Dal canto suo, così si è espresso a margine della visita nei luoghi ammalorati dalle calamità naturali il sindaco Giosi Ferrandino: «Non possiamo certamente continuare a fare turismo senza prima mettere in sicurezza il territorio, completare la ricostruzione e fare in modo che tutte le persone che sono ancora fuori casa possano tornare al più presto nelle proprie abitazioni, ritrovando così la normalità. Questa resta la nostra priorità.

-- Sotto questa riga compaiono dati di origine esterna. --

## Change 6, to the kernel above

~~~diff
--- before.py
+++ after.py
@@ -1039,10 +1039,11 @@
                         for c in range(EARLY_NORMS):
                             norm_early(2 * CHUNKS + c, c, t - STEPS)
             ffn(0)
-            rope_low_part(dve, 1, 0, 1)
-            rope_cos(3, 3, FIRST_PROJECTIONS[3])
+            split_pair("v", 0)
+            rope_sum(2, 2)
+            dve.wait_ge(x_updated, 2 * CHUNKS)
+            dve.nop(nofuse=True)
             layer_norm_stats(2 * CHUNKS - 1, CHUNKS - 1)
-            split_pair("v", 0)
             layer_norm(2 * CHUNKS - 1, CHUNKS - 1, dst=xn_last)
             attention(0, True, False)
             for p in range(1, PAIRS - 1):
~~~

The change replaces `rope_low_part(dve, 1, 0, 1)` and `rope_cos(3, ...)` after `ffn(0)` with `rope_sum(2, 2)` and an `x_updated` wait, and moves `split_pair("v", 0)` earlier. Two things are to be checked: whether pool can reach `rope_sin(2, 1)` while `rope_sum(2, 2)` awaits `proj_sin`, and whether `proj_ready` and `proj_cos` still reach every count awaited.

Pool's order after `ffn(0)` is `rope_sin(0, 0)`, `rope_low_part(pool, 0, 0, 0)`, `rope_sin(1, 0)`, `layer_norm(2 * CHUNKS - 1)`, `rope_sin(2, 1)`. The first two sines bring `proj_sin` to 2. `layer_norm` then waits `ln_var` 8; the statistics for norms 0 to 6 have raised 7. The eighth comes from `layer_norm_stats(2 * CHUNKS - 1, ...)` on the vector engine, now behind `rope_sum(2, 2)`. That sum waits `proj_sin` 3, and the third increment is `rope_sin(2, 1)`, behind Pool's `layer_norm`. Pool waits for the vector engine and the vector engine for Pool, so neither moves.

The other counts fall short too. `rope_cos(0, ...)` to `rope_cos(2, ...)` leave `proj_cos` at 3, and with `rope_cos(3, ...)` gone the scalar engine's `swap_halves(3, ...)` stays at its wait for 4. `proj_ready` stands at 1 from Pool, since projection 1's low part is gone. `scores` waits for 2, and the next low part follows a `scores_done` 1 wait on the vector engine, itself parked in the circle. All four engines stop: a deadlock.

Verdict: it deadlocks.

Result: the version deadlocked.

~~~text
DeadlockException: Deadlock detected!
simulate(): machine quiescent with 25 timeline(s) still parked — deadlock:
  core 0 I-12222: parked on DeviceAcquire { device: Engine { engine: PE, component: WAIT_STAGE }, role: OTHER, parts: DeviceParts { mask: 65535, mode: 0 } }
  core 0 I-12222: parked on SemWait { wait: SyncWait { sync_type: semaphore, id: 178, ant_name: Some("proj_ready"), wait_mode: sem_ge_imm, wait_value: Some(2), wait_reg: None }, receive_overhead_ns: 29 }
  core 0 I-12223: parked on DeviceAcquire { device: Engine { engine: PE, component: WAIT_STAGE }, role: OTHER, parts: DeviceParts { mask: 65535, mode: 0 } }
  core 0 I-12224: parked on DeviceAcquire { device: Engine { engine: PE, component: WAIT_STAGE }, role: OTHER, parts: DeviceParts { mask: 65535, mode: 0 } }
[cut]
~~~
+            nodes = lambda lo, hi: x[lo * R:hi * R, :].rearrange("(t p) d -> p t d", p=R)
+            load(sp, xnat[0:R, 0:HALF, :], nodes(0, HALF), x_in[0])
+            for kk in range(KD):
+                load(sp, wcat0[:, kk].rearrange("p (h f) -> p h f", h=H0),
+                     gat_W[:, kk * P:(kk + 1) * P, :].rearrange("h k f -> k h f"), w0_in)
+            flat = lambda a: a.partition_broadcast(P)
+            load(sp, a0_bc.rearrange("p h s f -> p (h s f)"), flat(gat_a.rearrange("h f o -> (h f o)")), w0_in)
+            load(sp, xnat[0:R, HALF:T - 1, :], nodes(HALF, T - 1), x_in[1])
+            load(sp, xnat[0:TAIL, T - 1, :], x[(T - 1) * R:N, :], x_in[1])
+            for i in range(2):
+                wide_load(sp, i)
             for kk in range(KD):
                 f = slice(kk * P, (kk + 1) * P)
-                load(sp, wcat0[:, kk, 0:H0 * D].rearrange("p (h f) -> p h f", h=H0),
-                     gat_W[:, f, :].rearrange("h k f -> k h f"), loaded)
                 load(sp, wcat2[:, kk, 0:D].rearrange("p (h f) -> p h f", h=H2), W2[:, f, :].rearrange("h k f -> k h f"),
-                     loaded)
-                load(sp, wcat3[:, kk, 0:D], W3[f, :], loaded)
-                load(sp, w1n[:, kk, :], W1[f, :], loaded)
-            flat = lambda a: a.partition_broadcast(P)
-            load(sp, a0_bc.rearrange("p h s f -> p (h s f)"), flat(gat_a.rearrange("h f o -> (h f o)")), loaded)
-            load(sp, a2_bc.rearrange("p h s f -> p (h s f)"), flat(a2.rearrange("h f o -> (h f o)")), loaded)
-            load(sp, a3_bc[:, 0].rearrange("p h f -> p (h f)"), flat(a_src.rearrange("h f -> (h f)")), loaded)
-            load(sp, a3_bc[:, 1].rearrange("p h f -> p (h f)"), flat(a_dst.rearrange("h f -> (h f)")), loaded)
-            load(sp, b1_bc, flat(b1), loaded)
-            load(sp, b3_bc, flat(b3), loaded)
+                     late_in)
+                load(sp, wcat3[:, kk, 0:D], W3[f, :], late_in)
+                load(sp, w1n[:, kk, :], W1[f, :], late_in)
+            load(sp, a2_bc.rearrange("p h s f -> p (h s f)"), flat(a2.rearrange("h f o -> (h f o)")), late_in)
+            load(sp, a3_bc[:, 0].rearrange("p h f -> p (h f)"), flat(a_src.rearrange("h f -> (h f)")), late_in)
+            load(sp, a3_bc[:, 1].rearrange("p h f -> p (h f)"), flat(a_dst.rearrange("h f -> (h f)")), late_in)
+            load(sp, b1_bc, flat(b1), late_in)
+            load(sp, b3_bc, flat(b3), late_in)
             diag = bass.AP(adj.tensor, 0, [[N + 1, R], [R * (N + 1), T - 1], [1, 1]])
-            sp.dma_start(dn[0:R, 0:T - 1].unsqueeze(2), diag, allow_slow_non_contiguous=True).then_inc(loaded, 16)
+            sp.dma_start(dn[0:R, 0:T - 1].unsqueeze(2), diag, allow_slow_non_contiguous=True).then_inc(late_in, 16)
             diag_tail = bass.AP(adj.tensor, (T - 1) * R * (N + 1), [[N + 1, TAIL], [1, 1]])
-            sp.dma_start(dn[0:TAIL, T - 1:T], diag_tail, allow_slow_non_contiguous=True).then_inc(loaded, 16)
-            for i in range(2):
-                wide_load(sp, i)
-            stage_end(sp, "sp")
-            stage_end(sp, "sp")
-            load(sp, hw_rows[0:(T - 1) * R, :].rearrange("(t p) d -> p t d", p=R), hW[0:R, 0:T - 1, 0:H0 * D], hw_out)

Oggi il commissario è venuto per la prima volta sui luoghi, partendo da Valle fino ad arrivare a Monte, per visitare sia le aree interessate dalla ricostruzione sia quelle legate agli interventi di messa in sicurezza, in particolare la zona da cui si è originata la frana che purtroppo ha causato 12 vittime. Ha potuto vedere i lavori attualmente in corso ma, soprattutto, rendersi conto di tutto ciò che resta ancora da fare. È infatti necessario verificare di persona queste situazioni, perché non è possibile comprenderle fino in fondo soltanto attraverso carte e grafici. Bisogna vedere direttamente i luoghi, percepire i pericoli ancora presenti e capire concretamente quali interventi siano ancora necessari, perché il lavoro da fare è ancora enorme».